De um modo simplificado, os diferentes modelos propostos repousam, desde logo, na convicção de que existem valores e princípios gerais que definem o que se poderia chamar uma visão do mundo particular. Eles comportam, em segundo lugar, a ideia de que em cada sector ou território existem princípios específicos, que podem declinar, de modo variável, os princípios mais gerais. Em terceiro lugar, o conjunto dos elementos cognitivos e normativos determina considerações práticas sobre os métodos e os meios mais apropriados para realizar os valores e os objectivos definidos. Finalmente, o conjunto da matriz implica a escolha de especificações instrumentais, que visa orientar os instrumentos escolhidos numa direcção precisa e coerente com as indicações deduzidas dos outros elementos.
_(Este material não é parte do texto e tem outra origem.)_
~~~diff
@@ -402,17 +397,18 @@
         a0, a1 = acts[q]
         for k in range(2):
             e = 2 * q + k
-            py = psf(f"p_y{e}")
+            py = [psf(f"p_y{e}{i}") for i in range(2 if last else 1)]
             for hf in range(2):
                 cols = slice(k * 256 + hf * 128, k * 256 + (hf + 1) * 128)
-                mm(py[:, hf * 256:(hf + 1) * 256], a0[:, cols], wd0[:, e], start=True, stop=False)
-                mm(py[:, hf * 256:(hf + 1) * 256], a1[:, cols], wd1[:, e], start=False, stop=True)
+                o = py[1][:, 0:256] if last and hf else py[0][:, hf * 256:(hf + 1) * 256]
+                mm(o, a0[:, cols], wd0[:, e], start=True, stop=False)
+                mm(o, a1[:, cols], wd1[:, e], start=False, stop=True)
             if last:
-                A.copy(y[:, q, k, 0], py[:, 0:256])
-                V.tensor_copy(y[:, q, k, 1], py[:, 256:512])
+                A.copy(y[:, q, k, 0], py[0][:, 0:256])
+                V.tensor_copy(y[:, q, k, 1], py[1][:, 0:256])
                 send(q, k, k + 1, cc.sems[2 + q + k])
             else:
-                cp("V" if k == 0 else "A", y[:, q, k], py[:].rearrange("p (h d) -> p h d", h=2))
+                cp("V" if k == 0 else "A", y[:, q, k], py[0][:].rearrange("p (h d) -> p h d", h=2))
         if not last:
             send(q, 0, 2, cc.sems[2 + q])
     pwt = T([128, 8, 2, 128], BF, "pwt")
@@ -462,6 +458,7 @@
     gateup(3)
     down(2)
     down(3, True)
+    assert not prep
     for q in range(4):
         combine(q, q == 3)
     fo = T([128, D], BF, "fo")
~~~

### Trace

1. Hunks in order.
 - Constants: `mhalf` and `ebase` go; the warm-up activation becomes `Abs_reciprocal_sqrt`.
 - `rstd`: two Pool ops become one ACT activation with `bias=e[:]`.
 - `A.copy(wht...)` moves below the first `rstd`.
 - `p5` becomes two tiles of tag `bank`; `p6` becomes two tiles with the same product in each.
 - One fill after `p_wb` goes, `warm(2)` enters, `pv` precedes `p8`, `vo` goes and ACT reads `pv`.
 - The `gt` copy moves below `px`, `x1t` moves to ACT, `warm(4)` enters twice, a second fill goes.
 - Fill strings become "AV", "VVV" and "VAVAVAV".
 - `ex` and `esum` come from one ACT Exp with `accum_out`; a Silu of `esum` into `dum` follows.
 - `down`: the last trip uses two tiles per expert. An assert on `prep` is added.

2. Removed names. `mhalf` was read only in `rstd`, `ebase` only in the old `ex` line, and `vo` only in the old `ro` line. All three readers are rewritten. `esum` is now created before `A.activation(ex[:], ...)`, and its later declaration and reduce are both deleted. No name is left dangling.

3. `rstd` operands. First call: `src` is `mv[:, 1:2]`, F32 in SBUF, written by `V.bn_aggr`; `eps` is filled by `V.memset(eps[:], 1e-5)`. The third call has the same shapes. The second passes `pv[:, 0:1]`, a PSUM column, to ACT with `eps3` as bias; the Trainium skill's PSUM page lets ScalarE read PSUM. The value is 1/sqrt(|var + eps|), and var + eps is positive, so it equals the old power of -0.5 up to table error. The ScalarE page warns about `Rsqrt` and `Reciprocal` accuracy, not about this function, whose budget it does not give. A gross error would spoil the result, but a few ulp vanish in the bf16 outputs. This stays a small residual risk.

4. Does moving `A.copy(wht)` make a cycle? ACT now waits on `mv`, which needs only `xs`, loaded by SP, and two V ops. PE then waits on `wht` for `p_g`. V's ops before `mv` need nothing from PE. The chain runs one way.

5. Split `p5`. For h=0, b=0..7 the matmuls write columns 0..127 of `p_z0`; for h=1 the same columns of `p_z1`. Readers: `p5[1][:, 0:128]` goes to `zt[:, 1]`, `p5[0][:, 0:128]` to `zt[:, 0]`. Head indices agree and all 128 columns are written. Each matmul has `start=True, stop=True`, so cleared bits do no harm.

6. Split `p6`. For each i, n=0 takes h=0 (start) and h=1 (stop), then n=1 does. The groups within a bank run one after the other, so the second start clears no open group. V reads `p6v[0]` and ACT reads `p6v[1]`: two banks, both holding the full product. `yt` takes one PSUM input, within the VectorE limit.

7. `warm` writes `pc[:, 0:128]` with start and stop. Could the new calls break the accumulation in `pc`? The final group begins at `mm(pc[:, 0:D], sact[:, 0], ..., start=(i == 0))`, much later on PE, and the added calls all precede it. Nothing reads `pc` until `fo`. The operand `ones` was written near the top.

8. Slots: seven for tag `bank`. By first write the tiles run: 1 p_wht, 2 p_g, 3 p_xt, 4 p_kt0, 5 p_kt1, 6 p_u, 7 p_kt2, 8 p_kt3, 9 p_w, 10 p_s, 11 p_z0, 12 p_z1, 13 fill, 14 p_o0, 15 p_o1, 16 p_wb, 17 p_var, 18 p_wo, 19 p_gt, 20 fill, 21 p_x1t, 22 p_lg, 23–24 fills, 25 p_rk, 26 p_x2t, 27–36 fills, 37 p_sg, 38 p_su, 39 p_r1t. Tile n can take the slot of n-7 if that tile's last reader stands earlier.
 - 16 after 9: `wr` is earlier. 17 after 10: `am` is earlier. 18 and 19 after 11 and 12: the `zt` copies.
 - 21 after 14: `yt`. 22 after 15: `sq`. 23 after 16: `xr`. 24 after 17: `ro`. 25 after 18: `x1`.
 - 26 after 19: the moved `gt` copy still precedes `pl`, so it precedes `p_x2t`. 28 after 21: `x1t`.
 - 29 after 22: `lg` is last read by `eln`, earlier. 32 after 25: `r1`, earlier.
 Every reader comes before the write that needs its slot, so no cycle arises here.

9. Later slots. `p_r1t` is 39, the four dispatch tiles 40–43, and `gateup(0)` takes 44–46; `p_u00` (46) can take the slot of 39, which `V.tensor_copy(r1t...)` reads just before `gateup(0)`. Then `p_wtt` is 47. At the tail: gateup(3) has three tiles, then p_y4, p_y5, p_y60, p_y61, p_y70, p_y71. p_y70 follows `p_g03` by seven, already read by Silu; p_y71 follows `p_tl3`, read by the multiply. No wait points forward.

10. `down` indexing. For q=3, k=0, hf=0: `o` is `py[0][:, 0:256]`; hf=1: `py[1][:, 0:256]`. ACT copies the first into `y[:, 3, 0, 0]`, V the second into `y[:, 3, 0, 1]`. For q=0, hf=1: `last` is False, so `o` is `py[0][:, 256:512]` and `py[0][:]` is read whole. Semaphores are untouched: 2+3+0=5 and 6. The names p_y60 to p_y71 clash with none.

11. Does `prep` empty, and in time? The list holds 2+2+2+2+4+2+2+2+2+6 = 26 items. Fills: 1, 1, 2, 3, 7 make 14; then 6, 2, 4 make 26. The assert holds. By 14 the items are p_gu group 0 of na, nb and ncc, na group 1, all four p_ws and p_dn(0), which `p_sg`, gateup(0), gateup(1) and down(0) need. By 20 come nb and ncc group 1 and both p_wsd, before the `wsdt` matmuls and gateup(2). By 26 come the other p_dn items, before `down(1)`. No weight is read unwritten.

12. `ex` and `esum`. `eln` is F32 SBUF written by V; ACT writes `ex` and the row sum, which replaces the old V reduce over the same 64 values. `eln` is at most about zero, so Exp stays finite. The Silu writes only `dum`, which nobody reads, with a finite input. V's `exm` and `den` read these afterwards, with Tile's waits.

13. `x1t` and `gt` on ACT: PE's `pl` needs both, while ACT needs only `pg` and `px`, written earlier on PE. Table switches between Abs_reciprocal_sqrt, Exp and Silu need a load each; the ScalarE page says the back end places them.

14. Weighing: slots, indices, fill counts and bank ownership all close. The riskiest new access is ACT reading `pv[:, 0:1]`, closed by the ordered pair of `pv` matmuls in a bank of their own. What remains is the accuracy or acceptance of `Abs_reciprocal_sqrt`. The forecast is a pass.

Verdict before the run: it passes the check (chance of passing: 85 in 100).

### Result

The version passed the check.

A abordagem cognitiva procura ultrapassar o dilema do determinismo e do voluntarismo, propondo uma grelha de análise que combina uma certa forma de determinismo estrutural (os actores políticos não são completamente livres das suas escolhas) e uma certa forma de voluntarismo (as escolhas políticas não são completamente determinadas pelas estruturas). Esta perspectiva assenta na ideia de que uma política pública opera como um vasto processo de interpretação do mundo, ao longo do qual, pouco a pouco, uma visão do mundo se vai impondo, sendo aceite e depois reconhecida como verdadeira pela maioria dos actores do sector , porque ela permite aos actores compreender as transformações do seu ambiente, oferecendo- lhes um conjunto de relações e de interpretações casuais que lhes consente descodificar os acontecimentos com os quais eles se confrontam.